Biopharma companies jump into big data stampede for genetic triggers of disease

Since Regeneron ($REGN) signed on with Geisinger Health System early last year, the biotech has amassed sequencing data on dozens of promising genetic targets for a slate of ailments, including some common ones like high cholesterol. One new discovery could lay the foundation for a new drug to treat a cause severe of obesity in children, the company tells Reuters.

And that's just one of a number of similar data quests by biopharma, the wire service reports, singling out industry leaders like Pfizer ($PFE), Roche ($RHHBY) and Biogen ($BIIB) for pursuing big genomic sequencing projects of their own.

The hunt for genetic mutations has already triggered successful high-profile drug research programs in cancer, helping establish a foundation for this field in R&D. But it busted the banks on oncology some time ago, going on to include a targeted disease approach for the likes of Vertex ($VRTX), which just yesterday took another big step forward in its quest to expand the market reach of Kalydeco into a larger genetically defined group of cystic fibrosis patients.

All of a sudden, it all opened up," Scripps genomics expert Eric Topol told Reuters. "It's starting to really become a new preferred model for drug development."

This big trend in drug R&D was made possible by the free-fall in the cost of sequencing.

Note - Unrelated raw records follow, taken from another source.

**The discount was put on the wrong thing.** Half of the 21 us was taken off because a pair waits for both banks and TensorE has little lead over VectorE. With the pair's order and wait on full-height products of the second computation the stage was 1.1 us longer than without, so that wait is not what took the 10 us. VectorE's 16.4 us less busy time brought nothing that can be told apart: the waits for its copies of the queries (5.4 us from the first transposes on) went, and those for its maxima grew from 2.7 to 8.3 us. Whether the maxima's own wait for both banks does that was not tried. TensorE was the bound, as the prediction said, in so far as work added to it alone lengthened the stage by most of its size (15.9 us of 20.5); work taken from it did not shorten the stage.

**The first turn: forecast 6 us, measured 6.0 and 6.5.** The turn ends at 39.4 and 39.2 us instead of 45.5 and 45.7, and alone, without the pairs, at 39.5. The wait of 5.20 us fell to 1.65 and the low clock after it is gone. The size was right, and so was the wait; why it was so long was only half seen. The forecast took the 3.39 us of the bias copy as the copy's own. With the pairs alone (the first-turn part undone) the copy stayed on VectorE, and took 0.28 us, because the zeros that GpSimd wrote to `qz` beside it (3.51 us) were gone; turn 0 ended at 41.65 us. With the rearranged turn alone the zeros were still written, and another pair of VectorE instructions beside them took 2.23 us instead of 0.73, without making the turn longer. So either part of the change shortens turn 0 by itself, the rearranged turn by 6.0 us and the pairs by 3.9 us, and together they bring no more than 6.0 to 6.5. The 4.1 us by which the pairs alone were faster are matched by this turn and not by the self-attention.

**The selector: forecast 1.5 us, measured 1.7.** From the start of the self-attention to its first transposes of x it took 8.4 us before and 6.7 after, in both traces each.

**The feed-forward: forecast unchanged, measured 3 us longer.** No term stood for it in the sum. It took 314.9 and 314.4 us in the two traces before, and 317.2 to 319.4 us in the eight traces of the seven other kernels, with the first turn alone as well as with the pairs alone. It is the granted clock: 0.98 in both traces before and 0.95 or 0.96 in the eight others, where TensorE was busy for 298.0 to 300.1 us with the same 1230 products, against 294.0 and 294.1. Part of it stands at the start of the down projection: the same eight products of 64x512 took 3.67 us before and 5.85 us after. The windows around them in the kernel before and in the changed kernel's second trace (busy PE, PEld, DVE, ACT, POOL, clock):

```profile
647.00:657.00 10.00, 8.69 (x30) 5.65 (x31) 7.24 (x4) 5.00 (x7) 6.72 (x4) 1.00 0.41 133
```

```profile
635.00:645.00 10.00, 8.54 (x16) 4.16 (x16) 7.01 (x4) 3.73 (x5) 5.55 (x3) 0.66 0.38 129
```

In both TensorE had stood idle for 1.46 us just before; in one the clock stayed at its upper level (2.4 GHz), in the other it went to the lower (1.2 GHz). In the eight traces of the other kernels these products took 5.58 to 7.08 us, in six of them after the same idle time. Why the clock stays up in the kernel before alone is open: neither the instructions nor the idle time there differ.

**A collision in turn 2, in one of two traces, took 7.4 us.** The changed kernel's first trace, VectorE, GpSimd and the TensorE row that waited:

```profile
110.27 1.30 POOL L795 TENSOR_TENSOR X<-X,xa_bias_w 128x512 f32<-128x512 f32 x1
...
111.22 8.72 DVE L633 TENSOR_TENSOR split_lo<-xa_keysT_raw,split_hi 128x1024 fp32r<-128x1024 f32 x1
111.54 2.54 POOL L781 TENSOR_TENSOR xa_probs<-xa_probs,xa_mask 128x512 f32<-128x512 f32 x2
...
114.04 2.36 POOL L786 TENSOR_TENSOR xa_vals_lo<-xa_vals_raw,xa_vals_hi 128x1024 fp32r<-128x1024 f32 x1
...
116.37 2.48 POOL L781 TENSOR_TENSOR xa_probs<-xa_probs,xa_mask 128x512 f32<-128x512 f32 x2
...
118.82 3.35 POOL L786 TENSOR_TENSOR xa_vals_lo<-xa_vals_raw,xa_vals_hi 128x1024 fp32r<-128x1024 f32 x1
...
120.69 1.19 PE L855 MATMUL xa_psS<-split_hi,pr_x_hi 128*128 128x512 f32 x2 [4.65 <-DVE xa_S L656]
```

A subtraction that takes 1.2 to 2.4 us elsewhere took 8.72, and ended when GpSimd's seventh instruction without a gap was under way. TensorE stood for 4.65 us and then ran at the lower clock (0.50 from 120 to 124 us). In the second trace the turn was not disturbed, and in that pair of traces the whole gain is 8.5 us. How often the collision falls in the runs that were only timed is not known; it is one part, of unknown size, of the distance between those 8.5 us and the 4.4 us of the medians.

In a span of 12 years, dating back to the first pioneering sequencing project, the expense for whole genome sequencing has plunged from $3 billion to $1,500 as sequencing companies continue to break the $1,000 threshold. Sequencing exomes can cost less than half that. The drop in cost has opened up industrial-sized sequencing projects, in which hundreds of thousands of people can undergo partial sequencing to uncover data that points to new drug targets.

Amgen ($AMGN), meanwhile, acquired Decode Genetics so it would have the tools available to do its own work, while 23andMe has been setting up deals with biopharma companies to do more drug discovery projects as it sets up its own R&D arm.

"All of the companies are feeling like, 'Oh my gosh. We have to do something substantial in genomics--yesterday,'" David Goldstein, who runs Columbia's Institute for Genomic Medicine, tells Reuters.